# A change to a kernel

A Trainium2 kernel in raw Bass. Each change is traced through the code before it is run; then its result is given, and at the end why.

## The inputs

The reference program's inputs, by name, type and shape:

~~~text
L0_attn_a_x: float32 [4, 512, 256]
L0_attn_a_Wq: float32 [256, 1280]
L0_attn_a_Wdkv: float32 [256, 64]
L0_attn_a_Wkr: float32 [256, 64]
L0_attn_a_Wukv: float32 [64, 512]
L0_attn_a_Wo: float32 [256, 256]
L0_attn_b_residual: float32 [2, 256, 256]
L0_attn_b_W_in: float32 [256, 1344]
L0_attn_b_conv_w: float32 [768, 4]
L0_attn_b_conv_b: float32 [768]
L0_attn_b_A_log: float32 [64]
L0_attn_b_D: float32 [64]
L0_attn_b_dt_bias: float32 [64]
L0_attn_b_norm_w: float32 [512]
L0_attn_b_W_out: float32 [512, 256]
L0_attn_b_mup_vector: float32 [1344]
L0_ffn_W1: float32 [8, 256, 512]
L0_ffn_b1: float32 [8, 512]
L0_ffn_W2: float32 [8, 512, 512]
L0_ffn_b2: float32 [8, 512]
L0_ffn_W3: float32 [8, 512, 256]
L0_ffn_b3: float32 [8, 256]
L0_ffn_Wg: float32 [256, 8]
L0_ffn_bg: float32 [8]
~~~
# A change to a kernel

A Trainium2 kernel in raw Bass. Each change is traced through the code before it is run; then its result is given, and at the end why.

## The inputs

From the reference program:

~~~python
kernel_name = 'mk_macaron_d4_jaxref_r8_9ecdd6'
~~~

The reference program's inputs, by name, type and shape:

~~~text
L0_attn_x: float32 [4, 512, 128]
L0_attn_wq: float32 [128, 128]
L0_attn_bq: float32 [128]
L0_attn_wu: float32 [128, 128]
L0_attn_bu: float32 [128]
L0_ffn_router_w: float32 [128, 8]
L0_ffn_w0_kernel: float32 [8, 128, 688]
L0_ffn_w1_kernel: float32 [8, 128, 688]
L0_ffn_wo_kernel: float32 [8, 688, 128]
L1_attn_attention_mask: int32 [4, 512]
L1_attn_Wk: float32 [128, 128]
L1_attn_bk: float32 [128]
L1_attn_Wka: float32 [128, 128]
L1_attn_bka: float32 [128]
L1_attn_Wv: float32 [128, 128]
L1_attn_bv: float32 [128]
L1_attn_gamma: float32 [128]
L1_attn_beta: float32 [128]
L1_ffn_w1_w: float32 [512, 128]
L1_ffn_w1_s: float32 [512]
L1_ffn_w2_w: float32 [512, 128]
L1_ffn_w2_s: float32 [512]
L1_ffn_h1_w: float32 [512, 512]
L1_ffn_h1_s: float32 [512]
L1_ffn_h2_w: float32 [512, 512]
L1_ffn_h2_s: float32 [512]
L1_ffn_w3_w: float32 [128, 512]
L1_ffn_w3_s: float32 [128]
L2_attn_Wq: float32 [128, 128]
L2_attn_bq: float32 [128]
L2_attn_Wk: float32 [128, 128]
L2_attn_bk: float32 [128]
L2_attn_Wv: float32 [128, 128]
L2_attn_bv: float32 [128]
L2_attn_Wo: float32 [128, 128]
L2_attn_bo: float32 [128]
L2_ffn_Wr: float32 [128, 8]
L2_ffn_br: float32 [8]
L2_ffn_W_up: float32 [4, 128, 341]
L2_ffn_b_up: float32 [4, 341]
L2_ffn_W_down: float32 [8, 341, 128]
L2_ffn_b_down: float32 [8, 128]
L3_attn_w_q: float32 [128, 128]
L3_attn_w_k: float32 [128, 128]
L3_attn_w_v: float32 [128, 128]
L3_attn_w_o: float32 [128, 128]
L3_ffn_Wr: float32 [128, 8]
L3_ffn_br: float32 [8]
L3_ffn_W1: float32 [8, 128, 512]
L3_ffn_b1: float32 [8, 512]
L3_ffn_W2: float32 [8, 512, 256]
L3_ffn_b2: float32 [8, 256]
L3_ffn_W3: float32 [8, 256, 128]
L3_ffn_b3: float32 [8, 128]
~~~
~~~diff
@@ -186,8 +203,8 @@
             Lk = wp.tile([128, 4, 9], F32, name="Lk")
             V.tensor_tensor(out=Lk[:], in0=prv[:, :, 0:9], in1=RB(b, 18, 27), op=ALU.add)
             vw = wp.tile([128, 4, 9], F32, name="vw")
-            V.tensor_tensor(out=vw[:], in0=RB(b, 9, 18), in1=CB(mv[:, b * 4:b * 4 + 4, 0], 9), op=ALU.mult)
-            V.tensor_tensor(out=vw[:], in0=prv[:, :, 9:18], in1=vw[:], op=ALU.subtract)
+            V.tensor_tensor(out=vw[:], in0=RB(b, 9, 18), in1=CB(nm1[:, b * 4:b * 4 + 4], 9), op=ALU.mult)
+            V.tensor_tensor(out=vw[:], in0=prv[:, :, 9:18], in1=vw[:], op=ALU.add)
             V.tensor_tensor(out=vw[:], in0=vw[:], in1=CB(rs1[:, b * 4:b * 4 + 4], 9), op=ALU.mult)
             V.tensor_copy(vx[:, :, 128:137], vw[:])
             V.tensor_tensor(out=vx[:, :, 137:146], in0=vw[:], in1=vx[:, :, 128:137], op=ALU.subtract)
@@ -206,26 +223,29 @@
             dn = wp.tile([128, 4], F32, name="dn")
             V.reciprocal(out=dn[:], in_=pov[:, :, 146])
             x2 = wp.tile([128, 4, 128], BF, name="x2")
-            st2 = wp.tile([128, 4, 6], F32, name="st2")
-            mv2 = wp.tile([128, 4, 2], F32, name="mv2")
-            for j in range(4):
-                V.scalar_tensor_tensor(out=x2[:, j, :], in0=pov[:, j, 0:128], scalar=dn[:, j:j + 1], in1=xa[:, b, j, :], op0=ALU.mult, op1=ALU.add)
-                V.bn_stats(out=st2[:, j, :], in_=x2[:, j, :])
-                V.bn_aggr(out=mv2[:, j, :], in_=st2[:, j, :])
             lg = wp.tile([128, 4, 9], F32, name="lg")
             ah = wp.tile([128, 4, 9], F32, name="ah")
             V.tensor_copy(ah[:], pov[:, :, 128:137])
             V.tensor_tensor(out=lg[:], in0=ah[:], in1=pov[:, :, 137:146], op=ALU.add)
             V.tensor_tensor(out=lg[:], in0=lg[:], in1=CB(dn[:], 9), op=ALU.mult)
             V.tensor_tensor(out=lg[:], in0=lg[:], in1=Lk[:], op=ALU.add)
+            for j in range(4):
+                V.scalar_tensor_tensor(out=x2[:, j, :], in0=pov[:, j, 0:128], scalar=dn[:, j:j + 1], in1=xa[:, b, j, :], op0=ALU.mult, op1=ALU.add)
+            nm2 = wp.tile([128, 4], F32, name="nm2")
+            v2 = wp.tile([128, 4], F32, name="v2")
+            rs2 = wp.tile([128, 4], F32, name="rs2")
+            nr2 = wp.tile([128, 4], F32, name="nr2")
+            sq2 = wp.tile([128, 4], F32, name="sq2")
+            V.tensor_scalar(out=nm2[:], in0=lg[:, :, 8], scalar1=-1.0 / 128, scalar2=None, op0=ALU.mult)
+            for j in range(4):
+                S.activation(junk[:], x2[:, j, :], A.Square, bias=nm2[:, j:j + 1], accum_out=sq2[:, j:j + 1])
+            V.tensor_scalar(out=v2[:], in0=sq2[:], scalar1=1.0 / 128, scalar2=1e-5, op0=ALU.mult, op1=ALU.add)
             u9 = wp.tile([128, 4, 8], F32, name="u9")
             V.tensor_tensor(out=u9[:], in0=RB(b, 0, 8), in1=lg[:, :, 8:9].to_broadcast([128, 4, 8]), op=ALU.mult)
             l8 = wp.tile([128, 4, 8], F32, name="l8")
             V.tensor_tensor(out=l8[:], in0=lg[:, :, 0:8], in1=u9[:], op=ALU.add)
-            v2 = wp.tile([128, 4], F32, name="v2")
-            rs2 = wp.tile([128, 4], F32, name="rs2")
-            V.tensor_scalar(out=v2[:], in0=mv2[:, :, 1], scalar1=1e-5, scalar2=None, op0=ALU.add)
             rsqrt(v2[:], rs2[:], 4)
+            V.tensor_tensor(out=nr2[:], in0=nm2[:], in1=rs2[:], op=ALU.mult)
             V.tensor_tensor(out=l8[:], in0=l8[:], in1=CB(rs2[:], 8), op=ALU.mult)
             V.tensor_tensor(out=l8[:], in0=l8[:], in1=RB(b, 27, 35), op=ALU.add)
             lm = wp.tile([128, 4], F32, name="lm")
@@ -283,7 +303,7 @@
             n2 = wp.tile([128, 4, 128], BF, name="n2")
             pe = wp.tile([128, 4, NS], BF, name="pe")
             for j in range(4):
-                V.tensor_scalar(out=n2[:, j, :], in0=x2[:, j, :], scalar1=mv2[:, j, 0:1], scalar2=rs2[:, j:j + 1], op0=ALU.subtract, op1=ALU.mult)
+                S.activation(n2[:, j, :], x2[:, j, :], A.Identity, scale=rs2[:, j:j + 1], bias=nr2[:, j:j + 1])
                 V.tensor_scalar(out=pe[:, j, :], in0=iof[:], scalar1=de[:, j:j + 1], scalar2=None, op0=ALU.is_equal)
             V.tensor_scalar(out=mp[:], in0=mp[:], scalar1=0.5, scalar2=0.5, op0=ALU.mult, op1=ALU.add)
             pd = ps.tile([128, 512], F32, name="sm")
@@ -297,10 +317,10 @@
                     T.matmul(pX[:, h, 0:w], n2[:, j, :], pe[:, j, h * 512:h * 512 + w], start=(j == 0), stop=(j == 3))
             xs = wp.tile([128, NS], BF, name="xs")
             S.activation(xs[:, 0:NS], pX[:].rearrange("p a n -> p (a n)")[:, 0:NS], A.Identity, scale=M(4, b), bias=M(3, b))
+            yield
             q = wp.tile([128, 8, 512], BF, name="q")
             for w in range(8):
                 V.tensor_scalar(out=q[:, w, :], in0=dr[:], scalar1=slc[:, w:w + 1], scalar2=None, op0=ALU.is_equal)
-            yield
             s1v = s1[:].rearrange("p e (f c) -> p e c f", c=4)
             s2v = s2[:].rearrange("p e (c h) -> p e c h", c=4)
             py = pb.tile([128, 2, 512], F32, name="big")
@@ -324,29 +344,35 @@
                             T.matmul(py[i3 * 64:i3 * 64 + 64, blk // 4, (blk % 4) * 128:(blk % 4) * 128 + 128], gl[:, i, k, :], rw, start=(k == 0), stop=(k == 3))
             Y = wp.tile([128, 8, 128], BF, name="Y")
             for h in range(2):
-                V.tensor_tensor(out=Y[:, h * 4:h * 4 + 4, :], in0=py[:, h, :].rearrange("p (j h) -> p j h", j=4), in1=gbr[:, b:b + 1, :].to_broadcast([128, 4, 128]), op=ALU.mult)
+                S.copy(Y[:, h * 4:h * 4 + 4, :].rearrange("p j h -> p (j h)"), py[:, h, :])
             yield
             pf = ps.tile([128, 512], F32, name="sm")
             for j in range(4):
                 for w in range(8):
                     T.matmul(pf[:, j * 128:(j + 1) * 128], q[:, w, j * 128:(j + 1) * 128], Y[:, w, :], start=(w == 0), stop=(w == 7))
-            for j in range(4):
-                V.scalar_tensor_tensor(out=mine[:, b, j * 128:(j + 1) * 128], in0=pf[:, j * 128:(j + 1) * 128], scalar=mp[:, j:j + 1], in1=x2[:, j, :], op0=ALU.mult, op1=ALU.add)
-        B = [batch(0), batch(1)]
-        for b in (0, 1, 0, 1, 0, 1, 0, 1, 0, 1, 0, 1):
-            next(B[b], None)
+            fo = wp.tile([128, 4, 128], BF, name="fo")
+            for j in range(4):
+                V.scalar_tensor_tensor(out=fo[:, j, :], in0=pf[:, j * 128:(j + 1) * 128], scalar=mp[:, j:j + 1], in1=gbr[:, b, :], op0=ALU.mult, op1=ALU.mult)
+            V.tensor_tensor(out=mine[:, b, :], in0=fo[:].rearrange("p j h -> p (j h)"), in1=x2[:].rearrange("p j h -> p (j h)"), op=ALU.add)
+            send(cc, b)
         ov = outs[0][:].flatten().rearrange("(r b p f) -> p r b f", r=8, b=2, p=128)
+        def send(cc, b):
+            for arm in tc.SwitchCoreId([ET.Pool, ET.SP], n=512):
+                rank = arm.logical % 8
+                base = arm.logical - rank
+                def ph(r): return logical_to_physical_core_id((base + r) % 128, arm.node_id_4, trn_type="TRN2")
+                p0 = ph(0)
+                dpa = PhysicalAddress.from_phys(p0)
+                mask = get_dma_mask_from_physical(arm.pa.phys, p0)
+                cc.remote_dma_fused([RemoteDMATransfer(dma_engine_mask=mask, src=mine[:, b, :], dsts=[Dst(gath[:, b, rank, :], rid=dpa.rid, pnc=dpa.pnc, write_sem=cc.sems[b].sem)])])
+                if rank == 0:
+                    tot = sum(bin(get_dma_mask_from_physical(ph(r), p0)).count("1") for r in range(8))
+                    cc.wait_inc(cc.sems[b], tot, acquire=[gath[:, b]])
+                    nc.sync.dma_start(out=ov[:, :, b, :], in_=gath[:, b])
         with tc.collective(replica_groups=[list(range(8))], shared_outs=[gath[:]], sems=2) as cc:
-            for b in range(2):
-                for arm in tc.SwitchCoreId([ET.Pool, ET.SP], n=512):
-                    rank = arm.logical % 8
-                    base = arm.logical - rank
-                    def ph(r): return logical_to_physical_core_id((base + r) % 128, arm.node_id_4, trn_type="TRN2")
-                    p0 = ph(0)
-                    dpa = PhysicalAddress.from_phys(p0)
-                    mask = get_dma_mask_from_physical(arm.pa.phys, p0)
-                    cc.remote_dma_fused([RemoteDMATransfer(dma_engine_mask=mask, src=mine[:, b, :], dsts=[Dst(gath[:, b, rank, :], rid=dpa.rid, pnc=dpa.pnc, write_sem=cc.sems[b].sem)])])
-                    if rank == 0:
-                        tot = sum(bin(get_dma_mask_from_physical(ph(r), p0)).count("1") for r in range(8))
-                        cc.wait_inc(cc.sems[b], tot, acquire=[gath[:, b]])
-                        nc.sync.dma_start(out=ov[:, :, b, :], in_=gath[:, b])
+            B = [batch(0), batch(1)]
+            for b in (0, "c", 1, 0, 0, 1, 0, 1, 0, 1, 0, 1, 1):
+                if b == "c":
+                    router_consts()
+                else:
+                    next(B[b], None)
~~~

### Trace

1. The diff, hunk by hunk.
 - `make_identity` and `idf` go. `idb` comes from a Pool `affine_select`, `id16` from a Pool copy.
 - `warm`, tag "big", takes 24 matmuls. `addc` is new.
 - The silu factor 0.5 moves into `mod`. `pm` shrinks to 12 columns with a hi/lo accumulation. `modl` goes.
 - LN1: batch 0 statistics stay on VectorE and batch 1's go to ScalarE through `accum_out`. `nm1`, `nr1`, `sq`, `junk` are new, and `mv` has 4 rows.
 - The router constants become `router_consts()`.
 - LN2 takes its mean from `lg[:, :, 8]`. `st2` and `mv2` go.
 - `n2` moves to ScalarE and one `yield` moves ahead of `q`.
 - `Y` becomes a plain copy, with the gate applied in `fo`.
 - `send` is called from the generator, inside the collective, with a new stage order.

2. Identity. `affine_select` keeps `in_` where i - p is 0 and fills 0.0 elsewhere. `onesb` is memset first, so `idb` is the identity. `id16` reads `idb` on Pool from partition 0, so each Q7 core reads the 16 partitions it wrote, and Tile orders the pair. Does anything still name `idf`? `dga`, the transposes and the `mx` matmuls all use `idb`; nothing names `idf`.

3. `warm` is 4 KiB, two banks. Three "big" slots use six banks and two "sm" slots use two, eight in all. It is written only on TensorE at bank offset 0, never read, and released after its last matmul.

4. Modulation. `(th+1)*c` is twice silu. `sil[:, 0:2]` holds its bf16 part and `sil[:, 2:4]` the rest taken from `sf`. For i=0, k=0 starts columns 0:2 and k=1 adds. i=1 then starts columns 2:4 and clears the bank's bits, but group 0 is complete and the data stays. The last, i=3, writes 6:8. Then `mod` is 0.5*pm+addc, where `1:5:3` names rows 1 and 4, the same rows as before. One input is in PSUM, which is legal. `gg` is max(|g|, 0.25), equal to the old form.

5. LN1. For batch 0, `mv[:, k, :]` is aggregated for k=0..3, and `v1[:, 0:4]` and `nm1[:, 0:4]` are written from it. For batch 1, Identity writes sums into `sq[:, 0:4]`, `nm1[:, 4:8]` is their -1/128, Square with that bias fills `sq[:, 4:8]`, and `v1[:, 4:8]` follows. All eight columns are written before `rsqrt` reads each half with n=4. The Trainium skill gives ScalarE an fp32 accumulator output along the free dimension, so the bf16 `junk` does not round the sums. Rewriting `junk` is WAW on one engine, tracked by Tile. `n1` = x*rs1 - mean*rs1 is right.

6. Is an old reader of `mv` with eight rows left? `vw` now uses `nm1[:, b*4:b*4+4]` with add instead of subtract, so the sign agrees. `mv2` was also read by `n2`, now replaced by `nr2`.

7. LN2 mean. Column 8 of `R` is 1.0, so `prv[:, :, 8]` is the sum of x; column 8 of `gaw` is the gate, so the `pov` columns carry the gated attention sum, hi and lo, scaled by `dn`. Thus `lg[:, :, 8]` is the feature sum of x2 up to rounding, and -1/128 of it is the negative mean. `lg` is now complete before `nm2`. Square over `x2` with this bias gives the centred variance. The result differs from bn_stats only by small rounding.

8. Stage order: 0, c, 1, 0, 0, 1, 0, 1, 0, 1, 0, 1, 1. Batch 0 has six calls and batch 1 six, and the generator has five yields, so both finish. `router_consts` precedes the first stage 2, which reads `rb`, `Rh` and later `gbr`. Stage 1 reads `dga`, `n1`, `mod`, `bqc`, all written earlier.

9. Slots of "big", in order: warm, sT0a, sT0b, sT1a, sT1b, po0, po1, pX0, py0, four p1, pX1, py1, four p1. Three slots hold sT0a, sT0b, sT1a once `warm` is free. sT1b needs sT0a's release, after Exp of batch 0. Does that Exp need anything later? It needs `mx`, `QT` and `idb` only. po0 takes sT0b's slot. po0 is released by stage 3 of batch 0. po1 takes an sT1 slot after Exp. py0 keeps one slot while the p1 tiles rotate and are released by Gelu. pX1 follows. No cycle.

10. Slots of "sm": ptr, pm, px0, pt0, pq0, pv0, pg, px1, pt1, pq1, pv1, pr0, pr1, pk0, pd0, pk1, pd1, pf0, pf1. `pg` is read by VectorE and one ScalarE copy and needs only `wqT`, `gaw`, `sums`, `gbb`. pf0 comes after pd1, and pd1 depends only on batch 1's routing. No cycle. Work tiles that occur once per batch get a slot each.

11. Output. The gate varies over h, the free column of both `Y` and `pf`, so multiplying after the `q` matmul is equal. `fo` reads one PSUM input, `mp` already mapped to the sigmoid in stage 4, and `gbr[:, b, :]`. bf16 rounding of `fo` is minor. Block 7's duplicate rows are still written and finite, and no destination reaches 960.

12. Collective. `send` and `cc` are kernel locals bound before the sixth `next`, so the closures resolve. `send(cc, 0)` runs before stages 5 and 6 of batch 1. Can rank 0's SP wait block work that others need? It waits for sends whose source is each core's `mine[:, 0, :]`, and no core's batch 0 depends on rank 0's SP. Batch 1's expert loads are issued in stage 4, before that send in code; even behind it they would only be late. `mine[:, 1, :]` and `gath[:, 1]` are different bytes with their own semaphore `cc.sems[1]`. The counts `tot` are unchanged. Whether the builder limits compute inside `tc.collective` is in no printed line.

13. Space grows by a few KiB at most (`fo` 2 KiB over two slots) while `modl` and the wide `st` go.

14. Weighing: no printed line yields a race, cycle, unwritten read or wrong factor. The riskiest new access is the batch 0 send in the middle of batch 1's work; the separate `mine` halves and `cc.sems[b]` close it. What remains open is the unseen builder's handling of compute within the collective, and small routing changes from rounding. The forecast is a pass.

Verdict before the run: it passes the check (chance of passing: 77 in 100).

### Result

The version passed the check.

__Exercise requirements__:
Please go through the entries and show every line with the word "modl".

__Solution below__:
 - The silu factor 0.5 moves into `mod`. `pm` shrinks to 12 columns with a hi/lo accumulation. `modl` goes.
13. Space grows by a few KiB at most (`fo` 2 KiB over two slots) while `modl` and the wide `st` go.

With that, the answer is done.